ACTIVITY: Below this sentence is a listing; return exactly its lines from the one with "- a projection" to the one with "- 33.5 - 30: Turns", both kept, and nothing more.

DATA FOR REVIEW:
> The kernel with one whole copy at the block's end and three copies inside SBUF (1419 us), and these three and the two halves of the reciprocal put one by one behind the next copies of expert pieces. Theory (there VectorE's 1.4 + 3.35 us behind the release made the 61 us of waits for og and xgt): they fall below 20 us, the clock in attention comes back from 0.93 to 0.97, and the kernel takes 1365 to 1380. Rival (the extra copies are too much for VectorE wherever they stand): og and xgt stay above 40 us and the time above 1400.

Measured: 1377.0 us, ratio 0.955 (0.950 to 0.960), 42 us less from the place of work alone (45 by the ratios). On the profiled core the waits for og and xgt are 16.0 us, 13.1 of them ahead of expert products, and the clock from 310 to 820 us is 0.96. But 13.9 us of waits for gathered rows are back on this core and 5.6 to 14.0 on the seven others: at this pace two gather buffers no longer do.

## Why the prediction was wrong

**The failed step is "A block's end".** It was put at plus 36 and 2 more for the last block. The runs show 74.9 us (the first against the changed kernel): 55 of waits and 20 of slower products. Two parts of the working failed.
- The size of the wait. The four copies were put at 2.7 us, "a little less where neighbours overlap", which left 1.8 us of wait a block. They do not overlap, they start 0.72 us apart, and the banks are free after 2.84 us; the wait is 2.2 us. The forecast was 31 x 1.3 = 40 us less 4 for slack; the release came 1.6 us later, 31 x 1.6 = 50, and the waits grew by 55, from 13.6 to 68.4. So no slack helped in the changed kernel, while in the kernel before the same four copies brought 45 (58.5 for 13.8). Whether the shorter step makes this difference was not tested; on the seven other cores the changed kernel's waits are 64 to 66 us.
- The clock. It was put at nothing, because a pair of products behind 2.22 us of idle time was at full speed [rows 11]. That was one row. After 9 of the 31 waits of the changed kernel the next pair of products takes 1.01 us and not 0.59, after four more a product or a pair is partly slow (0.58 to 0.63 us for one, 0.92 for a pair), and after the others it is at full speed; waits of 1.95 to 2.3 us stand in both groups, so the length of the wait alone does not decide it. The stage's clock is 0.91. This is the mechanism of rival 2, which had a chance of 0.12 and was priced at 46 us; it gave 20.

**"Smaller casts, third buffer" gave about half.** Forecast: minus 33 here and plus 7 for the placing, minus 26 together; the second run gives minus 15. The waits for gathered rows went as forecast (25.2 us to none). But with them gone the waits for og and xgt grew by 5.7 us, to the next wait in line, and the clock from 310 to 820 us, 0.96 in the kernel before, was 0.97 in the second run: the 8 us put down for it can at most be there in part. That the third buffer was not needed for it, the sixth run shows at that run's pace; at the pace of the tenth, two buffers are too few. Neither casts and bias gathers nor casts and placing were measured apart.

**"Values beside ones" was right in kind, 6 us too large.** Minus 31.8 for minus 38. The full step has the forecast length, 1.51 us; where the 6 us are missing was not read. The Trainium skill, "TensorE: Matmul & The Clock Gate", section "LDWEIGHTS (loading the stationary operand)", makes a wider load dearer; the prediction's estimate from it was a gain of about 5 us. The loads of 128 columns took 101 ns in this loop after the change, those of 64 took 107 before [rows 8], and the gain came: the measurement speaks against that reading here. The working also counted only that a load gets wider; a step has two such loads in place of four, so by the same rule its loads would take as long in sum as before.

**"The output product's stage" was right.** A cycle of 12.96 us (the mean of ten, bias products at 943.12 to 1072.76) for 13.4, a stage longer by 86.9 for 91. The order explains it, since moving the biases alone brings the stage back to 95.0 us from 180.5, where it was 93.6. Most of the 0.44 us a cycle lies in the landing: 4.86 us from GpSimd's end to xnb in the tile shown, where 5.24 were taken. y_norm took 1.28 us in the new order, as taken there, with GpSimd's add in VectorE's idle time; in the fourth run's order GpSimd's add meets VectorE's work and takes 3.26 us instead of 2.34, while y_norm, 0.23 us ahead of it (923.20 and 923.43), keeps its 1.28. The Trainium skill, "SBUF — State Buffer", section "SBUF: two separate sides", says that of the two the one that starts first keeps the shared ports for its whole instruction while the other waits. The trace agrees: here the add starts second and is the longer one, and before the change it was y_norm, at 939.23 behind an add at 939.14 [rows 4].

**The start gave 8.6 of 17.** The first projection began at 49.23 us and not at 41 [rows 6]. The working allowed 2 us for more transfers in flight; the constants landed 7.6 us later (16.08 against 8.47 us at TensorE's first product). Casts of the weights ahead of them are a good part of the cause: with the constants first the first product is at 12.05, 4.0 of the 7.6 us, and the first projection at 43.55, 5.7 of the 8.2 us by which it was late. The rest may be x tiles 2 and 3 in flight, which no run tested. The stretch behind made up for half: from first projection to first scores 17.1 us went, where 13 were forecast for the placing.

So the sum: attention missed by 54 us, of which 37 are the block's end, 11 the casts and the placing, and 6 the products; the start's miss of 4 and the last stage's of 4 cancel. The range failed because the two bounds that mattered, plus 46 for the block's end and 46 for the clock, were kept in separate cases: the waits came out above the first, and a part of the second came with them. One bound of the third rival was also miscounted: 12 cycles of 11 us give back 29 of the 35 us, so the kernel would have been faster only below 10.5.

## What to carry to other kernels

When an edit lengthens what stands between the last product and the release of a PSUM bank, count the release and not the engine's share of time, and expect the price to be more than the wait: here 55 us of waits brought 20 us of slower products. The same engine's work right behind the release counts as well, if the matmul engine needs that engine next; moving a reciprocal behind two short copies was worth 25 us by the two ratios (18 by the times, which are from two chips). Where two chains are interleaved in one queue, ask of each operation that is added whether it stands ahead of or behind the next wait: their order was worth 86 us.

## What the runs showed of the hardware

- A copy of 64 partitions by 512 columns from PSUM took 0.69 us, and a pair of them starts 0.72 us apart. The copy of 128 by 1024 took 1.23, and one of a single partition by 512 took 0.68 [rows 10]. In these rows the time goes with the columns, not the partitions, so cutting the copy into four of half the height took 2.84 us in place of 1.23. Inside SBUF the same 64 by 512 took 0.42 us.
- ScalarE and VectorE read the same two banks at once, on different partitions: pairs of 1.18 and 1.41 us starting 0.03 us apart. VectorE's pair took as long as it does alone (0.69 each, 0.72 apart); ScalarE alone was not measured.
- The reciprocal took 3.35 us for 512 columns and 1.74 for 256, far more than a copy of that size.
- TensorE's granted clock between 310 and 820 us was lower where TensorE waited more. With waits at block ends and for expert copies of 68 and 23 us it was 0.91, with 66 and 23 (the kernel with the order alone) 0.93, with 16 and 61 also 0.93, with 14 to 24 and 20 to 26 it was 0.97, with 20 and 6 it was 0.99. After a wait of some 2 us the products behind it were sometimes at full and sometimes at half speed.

* * *

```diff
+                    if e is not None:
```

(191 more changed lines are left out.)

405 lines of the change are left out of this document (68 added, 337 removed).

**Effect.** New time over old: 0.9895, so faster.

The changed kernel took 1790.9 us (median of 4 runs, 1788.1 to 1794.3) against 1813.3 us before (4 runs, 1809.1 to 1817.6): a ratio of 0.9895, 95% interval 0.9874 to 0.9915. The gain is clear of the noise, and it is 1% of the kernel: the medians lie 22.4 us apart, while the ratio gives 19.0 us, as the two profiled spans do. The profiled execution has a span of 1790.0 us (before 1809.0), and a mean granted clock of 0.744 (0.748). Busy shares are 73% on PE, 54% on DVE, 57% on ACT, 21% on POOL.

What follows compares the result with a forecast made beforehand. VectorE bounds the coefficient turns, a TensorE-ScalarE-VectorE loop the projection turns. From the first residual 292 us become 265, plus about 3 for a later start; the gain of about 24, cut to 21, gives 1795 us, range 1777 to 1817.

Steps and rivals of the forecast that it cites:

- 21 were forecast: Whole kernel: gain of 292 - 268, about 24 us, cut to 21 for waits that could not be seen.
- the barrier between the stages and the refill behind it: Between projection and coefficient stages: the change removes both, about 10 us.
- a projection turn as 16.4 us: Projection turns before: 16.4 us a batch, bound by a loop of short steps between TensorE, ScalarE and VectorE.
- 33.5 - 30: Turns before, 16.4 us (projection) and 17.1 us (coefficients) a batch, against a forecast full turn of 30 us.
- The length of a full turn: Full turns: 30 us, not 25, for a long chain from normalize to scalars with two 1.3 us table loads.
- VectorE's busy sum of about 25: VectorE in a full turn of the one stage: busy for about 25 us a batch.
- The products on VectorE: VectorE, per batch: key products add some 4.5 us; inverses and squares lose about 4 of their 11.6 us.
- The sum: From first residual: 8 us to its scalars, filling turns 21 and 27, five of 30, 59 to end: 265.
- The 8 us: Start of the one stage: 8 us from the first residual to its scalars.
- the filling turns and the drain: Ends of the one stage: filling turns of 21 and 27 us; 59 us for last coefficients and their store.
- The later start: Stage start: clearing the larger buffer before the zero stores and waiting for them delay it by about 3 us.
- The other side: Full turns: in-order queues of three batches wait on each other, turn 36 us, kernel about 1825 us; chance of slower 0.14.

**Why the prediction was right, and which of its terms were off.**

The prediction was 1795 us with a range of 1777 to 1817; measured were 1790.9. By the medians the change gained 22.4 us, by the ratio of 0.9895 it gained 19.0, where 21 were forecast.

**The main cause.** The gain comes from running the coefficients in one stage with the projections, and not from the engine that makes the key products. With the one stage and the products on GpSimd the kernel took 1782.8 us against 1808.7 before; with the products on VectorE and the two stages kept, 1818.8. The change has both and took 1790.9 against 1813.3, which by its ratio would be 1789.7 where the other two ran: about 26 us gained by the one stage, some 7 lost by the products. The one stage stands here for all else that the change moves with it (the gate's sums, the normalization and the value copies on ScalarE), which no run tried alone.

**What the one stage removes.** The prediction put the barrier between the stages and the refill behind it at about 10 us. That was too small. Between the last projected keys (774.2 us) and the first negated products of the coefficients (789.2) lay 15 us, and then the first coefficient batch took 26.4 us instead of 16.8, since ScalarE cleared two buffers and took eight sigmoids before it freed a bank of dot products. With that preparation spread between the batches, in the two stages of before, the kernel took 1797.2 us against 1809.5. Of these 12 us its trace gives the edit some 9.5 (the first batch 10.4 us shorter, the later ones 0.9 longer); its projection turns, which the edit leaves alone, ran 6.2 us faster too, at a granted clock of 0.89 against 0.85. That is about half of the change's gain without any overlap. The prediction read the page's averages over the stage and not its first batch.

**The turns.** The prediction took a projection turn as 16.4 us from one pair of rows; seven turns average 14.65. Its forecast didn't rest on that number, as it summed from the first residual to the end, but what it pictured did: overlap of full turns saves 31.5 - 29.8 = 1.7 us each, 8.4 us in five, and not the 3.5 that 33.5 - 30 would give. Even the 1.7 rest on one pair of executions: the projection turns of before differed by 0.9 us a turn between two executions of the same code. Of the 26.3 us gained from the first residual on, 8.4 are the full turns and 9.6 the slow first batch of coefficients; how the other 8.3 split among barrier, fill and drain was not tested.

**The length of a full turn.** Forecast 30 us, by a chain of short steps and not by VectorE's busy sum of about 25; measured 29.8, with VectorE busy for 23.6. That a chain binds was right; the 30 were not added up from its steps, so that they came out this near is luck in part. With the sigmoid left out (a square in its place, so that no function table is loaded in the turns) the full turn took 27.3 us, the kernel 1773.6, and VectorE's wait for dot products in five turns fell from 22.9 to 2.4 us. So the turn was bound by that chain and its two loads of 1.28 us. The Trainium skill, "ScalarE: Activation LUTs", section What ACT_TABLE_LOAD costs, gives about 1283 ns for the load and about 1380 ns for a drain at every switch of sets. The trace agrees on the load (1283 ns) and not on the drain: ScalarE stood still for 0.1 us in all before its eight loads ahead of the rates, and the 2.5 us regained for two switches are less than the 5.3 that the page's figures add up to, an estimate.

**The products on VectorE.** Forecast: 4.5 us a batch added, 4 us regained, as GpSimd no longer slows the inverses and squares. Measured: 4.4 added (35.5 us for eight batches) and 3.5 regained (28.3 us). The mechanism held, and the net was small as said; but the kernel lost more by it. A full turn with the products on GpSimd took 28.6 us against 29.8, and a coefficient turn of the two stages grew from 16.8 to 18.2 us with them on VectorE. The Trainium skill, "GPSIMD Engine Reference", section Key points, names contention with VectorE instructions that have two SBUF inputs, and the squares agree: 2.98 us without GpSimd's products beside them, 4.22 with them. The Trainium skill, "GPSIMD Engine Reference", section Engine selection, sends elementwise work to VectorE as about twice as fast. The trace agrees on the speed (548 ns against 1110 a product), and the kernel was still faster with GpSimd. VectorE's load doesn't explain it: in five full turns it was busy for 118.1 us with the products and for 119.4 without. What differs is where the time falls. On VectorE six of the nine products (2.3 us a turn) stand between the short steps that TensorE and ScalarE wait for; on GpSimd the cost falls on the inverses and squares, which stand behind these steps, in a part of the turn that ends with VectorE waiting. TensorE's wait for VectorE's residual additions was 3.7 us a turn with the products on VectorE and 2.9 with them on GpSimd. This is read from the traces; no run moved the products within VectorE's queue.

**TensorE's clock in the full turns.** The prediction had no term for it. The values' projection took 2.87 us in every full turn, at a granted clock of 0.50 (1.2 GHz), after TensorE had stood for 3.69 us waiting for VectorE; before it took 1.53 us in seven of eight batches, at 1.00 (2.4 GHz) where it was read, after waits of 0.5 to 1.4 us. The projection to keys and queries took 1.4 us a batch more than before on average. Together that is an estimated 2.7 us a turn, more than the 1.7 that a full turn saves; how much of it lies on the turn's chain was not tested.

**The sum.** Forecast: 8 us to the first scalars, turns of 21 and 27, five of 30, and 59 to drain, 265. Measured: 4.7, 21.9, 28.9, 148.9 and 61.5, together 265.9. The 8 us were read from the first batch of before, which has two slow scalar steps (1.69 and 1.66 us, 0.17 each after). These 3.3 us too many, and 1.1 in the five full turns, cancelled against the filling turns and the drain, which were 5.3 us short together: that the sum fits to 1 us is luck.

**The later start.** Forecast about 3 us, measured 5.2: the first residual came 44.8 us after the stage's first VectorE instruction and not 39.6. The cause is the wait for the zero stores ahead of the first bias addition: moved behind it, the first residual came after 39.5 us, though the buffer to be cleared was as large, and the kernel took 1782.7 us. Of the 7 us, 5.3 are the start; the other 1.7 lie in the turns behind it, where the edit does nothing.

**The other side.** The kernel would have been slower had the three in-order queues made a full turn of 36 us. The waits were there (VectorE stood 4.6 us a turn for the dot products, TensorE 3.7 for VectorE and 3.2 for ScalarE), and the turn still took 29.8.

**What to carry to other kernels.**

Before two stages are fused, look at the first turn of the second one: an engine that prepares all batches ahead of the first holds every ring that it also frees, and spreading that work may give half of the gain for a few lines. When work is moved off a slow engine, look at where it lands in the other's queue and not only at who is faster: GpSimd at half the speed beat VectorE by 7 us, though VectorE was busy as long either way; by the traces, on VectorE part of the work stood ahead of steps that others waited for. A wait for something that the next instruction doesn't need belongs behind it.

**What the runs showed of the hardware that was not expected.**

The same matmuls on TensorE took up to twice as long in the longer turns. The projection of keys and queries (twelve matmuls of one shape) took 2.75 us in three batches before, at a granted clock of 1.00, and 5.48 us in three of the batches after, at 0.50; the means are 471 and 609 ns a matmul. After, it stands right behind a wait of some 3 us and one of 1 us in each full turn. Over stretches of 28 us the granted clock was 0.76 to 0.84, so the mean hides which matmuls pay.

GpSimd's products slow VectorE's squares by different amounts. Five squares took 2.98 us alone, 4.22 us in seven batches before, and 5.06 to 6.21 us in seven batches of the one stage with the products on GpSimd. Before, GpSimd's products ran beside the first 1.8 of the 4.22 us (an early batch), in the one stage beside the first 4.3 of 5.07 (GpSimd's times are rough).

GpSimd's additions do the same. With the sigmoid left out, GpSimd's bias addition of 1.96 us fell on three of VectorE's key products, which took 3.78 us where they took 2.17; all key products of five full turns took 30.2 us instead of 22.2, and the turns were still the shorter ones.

SOLUTION:
- a projection turn as 16.4 us: Projection turns before: 16.4 us a batch, bound by a loop of short steps between TensorE, ScalarE and VectorE.
- 33.5 - 30: Turns before, 16.4 us (projection) and 17.1 us (coefficients) a batch, against a forecast full turn of 30 us.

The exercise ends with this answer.